Some Like It Hot is my second favorite movie, following closely on the heels of Casablanca.
This is note perfect, from the jazz-era setting in gangster-ridden Chicago, 1929, to the mouth-watering performance by Marylin Monroe, to the antics of Curtis and Lemmon in drag, to the last line of the movie, arguably one of the best ever penned and spoken (again, second only to Rick’s famous line, “Louis, I think this is the beginning of a beautiful friendship” in the final scene of Casablanca).

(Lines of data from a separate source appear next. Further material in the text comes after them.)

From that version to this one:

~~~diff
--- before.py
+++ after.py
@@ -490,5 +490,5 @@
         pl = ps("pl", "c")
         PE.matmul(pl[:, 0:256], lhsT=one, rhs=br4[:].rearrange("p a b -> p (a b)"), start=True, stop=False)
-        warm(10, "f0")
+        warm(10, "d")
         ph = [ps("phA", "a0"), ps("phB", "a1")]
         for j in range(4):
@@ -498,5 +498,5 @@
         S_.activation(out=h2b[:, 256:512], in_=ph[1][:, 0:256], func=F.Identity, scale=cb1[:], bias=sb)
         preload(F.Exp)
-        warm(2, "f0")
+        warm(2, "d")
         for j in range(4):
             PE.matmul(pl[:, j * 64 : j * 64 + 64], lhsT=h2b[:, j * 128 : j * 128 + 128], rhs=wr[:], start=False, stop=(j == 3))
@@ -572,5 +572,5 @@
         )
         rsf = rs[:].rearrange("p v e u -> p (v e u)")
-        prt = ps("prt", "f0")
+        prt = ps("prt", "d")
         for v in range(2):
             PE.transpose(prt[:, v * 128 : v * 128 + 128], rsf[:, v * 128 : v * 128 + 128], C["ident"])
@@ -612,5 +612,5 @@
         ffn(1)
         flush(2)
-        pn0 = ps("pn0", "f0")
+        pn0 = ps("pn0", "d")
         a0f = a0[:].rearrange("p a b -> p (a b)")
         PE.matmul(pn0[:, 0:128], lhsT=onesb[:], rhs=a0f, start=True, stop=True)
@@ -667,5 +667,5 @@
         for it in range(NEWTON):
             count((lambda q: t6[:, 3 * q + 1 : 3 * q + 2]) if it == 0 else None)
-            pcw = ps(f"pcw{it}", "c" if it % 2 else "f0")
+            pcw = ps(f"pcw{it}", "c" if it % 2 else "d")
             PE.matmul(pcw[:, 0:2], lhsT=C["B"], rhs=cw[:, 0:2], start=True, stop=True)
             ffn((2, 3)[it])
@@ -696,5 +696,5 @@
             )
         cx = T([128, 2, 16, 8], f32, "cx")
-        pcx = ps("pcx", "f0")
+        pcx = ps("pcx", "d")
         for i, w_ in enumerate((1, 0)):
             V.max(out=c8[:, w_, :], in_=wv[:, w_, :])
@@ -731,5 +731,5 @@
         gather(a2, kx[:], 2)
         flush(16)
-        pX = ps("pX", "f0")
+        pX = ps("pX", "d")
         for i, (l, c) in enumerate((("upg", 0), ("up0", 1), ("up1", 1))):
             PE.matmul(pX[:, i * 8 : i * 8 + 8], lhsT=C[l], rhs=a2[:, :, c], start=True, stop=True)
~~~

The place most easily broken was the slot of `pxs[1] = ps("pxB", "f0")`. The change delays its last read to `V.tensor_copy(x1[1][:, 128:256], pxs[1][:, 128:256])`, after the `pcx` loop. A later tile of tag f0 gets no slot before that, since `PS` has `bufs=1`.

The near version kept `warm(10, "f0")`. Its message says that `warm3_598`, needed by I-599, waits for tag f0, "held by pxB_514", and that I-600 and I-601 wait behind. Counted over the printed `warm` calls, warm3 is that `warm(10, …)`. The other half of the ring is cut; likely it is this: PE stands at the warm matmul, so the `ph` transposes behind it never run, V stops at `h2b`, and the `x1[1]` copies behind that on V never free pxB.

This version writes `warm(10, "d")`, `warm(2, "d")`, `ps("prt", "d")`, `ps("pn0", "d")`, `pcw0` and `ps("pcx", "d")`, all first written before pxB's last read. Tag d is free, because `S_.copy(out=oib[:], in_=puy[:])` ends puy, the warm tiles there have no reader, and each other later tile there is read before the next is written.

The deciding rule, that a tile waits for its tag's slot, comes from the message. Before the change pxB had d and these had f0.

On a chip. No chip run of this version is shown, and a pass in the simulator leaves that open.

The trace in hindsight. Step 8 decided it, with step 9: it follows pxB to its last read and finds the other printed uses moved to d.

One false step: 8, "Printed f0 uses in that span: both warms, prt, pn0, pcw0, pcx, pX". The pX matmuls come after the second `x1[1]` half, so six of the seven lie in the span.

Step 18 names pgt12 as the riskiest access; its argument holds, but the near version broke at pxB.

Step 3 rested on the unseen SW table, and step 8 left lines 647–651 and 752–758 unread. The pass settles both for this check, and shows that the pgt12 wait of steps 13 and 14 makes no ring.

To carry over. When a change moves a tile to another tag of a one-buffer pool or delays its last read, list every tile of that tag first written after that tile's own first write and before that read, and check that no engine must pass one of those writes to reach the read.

The story, written by Wilder and I.A.L. Diamond (based on the story by Robert Thoeren and Michael Logan) is about two penniless male musicians who witness a gangland hit (the St. Valentine’s Day Massacre). To hide from the thugs, they pose as two women to land a gig in an all-girls band bound for Florida for a run of shows. One of the men — Curtis (posing as Josephine) — falls for a shapely female musician (Marilyn Monroe, who plays Sugar Kane Kowalczyk). Knowing he can’t reveal his true identity, he [Read more →]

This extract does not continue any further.